By now, the still nameless Flood Brothers had amassed quite a repertoire of original material, so they made centrally located Columbia their new base of operations and began a cycle of touring and recording. Though their sound was sui generis, an onliest homebrew that was by now second nature to them, they felt a kinship with the spare, intense strain of blues that called the hill country of northern Mississippi and Alabama home, and included older cats like R.L. Burnside and T Model Ford, who loudly projected an amplified slide-heavy sound that ran traditional blues figures through often third-rate equipment to produce an emblematic kind of small combo chaos designed to compete with the juke joint shenanigans.

Burnside was a special point of reference for the Flood Brothers (they’d found their moniker spray painted on a dumpster while on a break behind Buddy Guy’s club Legends).
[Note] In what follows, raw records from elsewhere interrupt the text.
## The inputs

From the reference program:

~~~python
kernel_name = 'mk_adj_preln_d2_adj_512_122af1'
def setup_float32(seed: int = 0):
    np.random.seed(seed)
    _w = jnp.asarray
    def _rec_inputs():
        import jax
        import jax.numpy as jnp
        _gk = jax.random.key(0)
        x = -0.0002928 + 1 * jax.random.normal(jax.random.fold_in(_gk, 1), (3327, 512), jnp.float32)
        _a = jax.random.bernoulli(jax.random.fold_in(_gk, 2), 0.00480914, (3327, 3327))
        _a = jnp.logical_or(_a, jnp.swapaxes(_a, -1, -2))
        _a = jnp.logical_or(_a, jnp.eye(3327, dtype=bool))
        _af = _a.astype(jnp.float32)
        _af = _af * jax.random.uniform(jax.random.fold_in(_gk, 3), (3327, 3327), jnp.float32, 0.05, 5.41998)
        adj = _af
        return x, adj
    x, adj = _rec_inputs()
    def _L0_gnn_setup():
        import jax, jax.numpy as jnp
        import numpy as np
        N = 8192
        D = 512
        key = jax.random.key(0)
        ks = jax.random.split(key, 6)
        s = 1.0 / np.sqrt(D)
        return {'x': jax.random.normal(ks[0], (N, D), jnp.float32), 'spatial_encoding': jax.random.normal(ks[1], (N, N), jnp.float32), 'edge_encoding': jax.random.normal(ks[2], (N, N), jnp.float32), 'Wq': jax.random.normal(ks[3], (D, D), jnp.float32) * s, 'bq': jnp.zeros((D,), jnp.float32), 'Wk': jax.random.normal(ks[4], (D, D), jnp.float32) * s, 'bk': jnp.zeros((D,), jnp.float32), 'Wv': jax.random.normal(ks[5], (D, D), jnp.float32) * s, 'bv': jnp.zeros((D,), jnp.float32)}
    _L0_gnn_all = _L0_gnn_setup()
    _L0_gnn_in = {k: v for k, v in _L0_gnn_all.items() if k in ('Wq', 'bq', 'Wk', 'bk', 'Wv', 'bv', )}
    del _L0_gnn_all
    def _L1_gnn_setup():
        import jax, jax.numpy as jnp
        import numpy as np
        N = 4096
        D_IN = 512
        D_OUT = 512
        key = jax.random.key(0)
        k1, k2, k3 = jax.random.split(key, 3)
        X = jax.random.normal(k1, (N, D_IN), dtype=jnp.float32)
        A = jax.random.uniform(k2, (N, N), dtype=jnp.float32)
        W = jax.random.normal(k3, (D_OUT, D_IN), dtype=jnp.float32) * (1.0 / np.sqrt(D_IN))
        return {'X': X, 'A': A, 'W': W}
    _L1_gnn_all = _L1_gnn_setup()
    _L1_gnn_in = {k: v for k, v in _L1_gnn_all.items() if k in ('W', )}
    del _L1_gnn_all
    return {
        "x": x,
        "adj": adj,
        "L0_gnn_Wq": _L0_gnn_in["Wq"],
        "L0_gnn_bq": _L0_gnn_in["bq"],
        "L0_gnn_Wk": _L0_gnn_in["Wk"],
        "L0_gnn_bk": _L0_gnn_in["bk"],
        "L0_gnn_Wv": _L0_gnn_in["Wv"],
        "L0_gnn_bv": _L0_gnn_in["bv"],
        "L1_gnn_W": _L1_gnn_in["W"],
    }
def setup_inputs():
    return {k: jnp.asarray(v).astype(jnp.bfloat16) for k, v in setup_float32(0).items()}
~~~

Though they had concocted their unique blues recipe on their own, they knew they shared a kinship with the down slash-and-moan sound of the Mississippi hills — dubbed “World Boogie” by the natives.

“Big Daddy” R.L. Burnside had not only helped found but he eventually (literally) fathered a distinctive blues sound that, like the westside sound of Chicago, evolved from the hardship economics that dominated the lives of much of their audience. You had to do less with more, fewer musicians, louder dynamics to cover and a flexible, sometimes pop setlist to hold the diverse musical interests of the working poor. And as the Flood Brothers had already learned, sometimes you could only trust family to respect and keep a musical legacy pure… plus, you can trust family and they work cheap.

It was perhaps providence in the form of a chance meeting in Kirksville, Missouri, with blues prodigy Jimbo Mathus that led the Brothers to Kent Burnsides’ doorstep. Both Mathus and Burnside were familiar with the strong play that distinguished mid-Missouri’s blues scene through their relationship with local impresario and “Blues Santa,” the late B. Griffin.

Suddenly the Flood Brothers were on the road with Burnside. Soon they became part of the extended blues family that was the Burnside clan — collaborating with mainly R.L.’s grandson Kent and sometimes with his cousin Cedric. They were instinct-quick at picking up the quirky, hill country Burnside catalog, because they’d long ago arrived at the same musical place, albeit from a different direction.

Over the years, the Flood Brothers continued to tour constantly, with and without Burnside, but at the same time managed to establish a meaningful presence on their new hometown’s extremely deep-rooted blues scene. This is heartening news, because new blood and the next generation are at the very core of the blues ethos. Family-tight trust and the dignity of generations passing close together are more important to “living blues” than CD sales or airplay ever were. Then, earlier this year, they finally recorded and released a CD in full-fledged partnership with Burnside, called simply “Kent Burnside and the Flood Brothers,” with every track co-written by the Brothers and their Hill Country cousin Kent.

The Flood Brothers are no strangers to the Roots N Blues stage, in fact they’ve played all but one of the annual festivals. This year they’ll take the Missouri Lottery Stage in about the same slot as 2016 (11:30 a.m., Saturday, September 30), though this time, they’ll be joined by Burnside in burning through original road-tested material that is almost criminally collaborative. The diverse partnership is tightly integrated and serves as this year’s Roots N Blues best bet to deliver on blues prophet Jim Dickinson’s oft repeated epitath: “World Boogie is Coming.”